For AI coding tools specifically, the verification should also run locally before commit. CLAUDE.md instructs the AI to run verification commands before committing. This catches issues in seconds instead of waiting for CI. The CI pipeline is the backstop, not the primary check.
Pre-commit Hooks
Git pre-commit hooks run verification automatically before every commit. The developer (or AI) can’t skip them without deliberate effort:
#!/bin/sh
# .git/hooks/pre-commit
# Run static analysis
[LINT_COMMAND] || exit 1
# Run tests
[TEST_COMMAND] || exit 1
# Check coverage
[COVERAGE_COMMAND] || exit 1
Pre-commit hooks run on the developer’s machine. They’re fast because they only check changed files (in most configurations). They catch the obvious issues before code even reaches CI.
Combine pre-commit hooks with CI for defense in depth. The hook catches issues locally in seconds. CI catches issues that the hook might miss (integration tests, mutation testing) in minutes. Both must pass.

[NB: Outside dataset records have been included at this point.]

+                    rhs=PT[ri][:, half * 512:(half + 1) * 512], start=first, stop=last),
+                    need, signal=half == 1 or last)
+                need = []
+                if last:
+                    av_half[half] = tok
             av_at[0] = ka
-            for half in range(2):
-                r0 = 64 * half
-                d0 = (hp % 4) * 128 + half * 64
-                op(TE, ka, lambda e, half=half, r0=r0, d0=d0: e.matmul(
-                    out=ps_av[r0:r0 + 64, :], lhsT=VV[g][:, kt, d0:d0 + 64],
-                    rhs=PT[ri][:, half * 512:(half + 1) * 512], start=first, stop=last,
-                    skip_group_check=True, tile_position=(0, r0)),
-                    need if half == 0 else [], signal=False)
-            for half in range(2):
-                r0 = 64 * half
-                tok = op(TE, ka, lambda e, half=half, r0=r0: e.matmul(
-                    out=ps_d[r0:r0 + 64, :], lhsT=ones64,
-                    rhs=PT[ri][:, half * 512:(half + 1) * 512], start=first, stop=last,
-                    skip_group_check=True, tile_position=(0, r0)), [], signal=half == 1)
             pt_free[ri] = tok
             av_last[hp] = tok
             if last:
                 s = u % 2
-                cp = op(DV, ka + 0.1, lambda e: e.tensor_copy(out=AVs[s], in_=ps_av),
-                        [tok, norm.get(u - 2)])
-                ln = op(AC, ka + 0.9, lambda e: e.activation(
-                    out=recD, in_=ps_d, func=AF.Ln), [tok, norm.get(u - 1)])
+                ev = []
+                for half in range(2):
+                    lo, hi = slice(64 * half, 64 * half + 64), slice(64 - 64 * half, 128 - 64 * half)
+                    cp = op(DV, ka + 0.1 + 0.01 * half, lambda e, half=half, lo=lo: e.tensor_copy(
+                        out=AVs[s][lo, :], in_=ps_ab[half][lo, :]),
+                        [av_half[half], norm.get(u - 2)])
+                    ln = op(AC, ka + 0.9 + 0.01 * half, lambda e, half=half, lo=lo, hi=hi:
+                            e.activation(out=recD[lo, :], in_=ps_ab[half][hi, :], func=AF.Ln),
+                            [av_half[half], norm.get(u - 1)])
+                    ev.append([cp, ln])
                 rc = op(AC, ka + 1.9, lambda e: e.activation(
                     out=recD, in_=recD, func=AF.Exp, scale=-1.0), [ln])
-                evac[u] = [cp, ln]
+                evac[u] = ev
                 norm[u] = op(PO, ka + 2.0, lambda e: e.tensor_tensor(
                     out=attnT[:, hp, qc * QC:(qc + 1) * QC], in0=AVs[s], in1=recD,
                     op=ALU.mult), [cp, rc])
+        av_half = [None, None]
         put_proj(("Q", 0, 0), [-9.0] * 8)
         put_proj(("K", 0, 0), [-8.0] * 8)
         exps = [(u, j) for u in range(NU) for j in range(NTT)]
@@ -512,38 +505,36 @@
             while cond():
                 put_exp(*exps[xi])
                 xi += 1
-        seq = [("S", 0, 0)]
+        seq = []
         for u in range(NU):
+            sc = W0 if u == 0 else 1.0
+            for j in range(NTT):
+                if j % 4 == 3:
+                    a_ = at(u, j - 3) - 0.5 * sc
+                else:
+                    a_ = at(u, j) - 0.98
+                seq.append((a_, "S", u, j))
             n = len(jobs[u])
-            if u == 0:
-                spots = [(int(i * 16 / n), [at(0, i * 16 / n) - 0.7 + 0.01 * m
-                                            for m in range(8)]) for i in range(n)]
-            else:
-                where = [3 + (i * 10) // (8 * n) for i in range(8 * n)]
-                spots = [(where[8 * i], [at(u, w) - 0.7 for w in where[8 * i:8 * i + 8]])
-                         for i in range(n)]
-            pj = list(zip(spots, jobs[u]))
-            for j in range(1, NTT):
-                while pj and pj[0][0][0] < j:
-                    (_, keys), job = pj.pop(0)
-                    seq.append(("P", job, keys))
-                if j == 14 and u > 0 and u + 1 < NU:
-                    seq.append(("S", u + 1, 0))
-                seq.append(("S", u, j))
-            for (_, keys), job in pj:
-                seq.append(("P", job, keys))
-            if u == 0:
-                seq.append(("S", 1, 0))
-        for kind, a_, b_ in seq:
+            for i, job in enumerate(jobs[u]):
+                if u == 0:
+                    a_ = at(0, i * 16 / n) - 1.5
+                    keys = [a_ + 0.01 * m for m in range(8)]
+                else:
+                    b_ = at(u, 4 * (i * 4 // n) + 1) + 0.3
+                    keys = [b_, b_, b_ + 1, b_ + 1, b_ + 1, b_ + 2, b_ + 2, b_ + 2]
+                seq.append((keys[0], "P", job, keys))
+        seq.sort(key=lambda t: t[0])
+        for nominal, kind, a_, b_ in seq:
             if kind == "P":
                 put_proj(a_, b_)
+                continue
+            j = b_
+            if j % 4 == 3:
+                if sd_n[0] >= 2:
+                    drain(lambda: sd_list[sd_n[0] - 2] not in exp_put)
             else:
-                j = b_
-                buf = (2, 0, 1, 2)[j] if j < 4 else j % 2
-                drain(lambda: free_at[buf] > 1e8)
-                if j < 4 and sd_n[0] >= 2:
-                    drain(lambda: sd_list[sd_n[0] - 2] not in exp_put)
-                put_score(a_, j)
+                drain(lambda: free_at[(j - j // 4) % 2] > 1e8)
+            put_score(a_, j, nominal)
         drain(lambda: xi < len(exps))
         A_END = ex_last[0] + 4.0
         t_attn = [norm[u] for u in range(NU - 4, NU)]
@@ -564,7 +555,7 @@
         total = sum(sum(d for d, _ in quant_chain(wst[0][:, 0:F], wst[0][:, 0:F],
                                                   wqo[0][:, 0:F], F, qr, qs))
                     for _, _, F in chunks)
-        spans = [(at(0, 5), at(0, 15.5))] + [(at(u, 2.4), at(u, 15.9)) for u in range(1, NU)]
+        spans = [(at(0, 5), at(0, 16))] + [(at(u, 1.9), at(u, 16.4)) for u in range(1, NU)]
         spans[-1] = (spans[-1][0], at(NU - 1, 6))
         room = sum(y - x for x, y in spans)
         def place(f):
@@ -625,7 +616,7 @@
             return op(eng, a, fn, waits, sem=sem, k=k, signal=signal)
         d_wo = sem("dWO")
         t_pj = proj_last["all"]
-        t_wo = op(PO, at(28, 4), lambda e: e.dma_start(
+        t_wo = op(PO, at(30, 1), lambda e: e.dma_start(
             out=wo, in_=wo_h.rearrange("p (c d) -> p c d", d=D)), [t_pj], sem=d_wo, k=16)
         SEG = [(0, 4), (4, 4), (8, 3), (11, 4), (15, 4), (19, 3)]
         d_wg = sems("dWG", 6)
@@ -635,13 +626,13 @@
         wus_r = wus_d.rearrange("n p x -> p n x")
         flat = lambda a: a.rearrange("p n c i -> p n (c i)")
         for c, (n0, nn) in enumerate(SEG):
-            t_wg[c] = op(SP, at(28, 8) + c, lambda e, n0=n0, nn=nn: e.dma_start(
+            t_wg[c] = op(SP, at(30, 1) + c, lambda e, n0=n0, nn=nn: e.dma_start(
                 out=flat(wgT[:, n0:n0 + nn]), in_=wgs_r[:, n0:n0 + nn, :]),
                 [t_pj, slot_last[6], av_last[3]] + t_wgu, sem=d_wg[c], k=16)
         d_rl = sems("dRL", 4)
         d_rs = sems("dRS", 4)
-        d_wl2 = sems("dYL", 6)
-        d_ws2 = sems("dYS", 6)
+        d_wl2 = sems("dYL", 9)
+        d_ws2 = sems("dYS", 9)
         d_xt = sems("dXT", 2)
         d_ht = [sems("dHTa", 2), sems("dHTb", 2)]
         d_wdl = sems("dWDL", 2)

Making Mutation Testing Practical
Mutation testing has a reputation for being slow. Running thousands of mutations against your full test suite takes time. There are practical strategies to make it viable:
Incremental mutation testing. Only mutate files that changed in the current commit or pull request. This reduces the mutation space from “entire codebase” to “changed code,” which typically runs in seconds or minutes instead of hours.
Targeted mutation operators. Not all mutations are equally valuable. Start with the mutations most likely to catch real bugs: arithmetic operator changes, comparison boundary changes, and return value modifications. Skip esoteric mutations until your team is comfortable with the basics.
Nightly full runs. Run full-codebase mutation testing on a nightly schedule. This catches regressions in areas that weren’t directly modified but might be affected by upstream changes. Use incremental runs for PR feedback and full runs for comprehensive analysis.
Closing
None of this is language-specific. The tools change between ecosystems, but the approach is the same: automate verification, kill tautological tests, pin dependencies, define acceptance criteria before writing code, and use CLAUDE.md to make the AI follow the same rules your team follows.
The hard part is doing all of it consistently. Knowing about mutation testing doesn’t help if you don’t run it. That’s why everything here is designed to be automated and enforced by machines, not by willpower.
This blog post, titled: "Ralph's Uncle: The AI Verification Loop" by Craig Johnston, is licensed under a Creative Commons Attribution 4.0 International License.